The Gift of Time

“Okay, let me tell you something,” he said. “Time is just a made-up thing that we’re all expected to follow. Take your watch, for example. It’s tough and sturdy and all that, but it doesn’t make sense to set a meeting at 9:30am when everyone’s schedules are different.”

We were hanging out at the train station, feeling a bit out of place. There were digital clocks everywhere, but no fancy Swiss design railway clocks like I wanted. Oh well, beggars can’t be choosers.

As we waited, my friend wondered aloud about what might have changed since he last saw the person we were meeting. “Maybe they won’t be the same,” he mused.

“Who knows?” I shrugged. “People change, life happens. But at least they’re not too scared to meet you.”

“True,” he nodded. “That’s not always the case.”

Railway stations have always been full of metaphors for meetings and farewells. The clocks mark our uneasy relationship with time; arrivals are fleeting joy and departures are transitory sorrow. But amidst all of this, we appreciate little things like fast food to go or an ekiben-style lunch box. And in the fullness of time, hours and minutes blur into shadows.

Time is one of the most precious gifts you can give someone. You’re giving them a part of your life that you can never take back.

I decided to take a walk and get some coffee from the vending machine. As I strolled around, I couldn’t help but think about how technology has fixed our relationship with time. From the clocks on the wall to quartz wristwatches to smartphone features, time is always there. Screens in stainless steel frames tell us everything from the arrival schedule of trains to the latest news updates.

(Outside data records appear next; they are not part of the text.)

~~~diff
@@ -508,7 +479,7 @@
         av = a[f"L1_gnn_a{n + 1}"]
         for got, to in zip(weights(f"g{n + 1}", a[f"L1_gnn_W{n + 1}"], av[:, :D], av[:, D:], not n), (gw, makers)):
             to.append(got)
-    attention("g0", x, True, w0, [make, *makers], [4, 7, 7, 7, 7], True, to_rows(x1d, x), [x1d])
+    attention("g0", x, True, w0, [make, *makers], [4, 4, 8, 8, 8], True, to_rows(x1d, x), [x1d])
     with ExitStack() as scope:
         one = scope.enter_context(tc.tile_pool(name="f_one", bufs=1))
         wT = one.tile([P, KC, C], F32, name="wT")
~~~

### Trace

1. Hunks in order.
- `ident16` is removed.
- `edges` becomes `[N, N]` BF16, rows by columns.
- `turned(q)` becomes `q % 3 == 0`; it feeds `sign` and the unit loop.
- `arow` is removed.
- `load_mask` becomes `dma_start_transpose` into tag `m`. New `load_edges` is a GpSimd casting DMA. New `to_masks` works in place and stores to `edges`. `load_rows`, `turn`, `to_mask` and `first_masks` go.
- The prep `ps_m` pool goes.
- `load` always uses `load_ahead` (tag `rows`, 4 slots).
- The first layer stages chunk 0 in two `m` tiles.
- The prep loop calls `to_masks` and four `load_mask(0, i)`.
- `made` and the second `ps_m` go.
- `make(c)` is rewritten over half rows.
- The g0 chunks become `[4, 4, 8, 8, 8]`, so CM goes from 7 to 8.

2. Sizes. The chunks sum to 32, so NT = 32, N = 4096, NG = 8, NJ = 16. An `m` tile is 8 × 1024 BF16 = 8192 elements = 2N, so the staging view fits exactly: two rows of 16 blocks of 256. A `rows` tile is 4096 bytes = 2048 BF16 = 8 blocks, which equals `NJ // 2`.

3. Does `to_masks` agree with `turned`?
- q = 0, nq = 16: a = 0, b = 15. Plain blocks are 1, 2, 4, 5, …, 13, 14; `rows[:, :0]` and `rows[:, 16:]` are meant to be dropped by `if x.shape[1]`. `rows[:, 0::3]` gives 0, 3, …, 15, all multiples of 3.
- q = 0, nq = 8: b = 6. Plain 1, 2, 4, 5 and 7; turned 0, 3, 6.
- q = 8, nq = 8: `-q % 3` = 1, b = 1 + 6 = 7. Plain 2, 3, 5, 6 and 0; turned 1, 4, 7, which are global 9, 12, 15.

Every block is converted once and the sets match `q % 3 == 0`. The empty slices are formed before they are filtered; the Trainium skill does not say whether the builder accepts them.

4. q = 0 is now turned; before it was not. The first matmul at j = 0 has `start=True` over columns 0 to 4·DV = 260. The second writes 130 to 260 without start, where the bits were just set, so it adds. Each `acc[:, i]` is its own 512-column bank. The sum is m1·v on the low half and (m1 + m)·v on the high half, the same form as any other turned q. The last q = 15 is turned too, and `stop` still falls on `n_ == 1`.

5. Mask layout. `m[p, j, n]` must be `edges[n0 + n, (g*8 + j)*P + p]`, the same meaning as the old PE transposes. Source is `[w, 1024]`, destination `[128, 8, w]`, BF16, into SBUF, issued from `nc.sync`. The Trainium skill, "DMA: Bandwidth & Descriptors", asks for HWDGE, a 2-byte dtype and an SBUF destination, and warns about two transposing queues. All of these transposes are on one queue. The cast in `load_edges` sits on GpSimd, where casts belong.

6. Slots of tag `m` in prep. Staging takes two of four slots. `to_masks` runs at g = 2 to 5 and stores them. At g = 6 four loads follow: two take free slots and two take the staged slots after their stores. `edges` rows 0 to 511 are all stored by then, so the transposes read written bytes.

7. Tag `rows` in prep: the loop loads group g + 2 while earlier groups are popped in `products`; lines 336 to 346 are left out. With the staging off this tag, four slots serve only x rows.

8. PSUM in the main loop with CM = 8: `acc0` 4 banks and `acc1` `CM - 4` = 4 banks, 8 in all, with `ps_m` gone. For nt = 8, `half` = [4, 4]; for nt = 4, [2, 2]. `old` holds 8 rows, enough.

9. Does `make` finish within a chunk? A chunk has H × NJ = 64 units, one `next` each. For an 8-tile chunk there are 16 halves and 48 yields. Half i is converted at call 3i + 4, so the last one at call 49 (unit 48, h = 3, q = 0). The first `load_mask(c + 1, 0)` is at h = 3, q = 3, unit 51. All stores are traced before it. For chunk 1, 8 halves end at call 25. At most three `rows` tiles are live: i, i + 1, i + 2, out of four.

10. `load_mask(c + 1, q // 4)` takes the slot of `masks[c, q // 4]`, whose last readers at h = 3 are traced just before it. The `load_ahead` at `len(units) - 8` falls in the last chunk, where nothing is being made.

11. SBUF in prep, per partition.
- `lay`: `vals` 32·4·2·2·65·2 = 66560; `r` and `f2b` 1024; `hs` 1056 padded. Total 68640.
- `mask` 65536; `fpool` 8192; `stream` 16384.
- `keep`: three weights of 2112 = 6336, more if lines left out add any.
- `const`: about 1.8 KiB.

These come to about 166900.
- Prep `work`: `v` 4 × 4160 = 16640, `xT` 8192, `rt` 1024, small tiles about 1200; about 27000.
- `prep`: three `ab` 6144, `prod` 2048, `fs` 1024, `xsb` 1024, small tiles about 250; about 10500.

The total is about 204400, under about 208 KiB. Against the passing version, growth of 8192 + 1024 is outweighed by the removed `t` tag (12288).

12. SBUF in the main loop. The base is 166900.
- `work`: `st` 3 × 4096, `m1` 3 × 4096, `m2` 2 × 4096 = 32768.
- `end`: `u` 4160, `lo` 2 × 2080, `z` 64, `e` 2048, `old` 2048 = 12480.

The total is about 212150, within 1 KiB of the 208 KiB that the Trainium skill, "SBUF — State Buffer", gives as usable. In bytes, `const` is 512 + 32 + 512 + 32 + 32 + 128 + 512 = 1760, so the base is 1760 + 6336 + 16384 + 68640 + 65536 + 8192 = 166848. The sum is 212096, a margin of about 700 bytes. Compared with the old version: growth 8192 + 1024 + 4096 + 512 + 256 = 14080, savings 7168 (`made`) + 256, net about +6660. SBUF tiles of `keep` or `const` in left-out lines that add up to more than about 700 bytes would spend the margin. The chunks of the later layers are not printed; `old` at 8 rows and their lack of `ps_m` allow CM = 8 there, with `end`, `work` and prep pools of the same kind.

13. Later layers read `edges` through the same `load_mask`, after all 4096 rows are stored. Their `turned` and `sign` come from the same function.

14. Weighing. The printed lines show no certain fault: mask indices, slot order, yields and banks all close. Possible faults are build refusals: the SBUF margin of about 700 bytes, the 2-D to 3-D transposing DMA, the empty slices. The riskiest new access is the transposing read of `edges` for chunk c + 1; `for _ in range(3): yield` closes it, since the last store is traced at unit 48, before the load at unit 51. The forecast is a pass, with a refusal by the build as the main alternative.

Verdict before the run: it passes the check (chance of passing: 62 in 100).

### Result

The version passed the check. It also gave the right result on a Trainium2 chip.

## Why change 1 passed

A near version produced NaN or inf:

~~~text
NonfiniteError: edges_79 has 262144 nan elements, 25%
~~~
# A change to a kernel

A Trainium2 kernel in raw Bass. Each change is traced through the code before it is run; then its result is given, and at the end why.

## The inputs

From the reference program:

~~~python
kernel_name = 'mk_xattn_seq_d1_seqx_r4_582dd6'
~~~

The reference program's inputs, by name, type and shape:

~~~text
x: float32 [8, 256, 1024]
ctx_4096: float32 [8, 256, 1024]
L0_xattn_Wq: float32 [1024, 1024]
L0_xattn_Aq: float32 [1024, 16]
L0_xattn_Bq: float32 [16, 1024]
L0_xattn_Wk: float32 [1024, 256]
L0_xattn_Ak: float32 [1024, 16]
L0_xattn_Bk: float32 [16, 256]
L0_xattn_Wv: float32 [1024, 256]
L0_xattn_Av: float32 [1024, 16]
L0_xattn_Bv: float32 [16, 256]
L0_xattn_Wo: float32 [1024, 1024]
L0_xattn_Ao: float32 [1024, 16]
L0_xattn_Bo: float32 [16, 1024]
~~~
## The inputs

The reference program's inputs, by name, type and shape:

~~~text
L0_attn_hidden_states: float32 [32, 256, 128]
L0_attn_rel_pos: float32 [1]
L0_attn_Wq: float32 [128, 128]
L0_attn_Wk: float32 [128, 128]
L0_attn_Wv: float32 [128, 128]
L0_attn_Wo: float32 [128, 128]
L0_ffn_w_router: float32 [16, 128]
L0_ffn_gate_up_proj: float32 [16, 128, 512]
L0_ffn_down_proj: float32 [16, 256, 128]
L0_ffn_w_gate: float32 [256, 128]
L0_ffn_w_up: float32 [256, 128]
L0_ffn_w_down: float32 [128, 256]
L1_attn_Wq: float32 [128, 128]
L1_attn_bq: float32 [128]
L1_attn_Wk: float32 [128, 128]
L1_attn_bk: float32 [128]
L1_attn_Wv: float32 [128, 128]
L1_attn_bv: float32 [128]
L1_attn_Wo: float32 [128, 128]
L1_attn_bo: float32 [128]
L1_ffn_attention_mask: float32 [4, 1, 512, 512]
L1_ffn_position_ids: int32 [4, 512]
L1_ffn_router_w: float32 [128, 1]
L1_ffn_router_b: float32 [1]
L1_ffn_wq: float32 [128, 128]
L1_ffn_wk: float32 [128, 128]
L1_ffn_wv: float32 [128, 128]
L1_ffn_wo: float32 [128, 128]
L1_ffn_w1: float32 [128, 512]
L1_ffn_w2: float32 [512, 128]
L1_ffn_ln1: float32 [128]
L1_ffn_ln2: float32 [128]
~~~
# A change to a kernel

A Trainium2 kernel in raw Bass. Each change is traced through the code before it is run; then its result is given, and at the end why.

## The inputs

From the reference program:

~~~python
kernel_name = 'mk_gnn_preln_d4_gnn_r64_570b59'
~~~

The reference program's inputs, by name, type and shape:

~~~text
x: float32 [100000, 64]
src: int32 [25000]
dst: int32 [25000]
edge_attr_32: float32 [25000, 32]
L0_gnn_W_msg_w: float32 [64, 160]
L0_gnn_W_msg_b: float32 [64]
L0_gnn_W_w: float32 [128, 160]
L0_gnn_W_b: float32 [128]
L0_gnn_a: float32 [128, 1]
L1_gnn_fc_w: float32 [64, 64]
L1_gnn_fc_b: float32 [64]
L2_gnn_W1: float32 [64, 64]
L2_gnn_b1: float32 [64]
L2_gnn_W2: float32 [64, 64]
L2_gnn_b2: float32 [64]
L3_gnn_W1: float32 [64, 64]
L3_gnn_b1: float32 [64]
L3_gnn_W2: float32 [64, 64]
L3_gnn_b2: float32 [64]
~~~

But sometimes it’s nice to take a break from it all. To just be in the moment, without worrying about what time it is. And as I sipped my coffee, I realized that time may be a social construct, but it’s also one that connects us all.

It was a typical day at the station, with trains arriving and departing like clockwork. The time was almost 10 a.m., and as usual, the trains were arriving promptly. The punctuality of trains has always been studied in depth, methodically and scientifically, and it’s one thing that people can rely on.

As we waited for our friend to arrive, the familiar sounds of the train echoed throughout the station. The doors opened and a woman stepped out. She looked at us and smiled, but there was a reservation in her expression that we couldn’t quite place.

“Hello, it’s been a while,” I greeted her. She nodded and smiled back. “Now you probably remember our friend here…”

We caught up for a bit, talking about old times and what had happened over the years. It was nice to reconnect with someone after such a long time. As we chatted, I couldn’t help but think about how time had passed us by so quickly.

Eventually, it was time for her to catch her next train. We said our goodbyes and watched as the doors closed and the train departed from the station. It was a reminder that time waits for no one, and we have to make the most of every moment we have.

In that moment, I realized that time is both precious and fleeting. It’s something that connects us all, regardless of where we are or what we’re doing. And while our relationship with time may be complicated, it’s also something that unites us in a shared experience of life.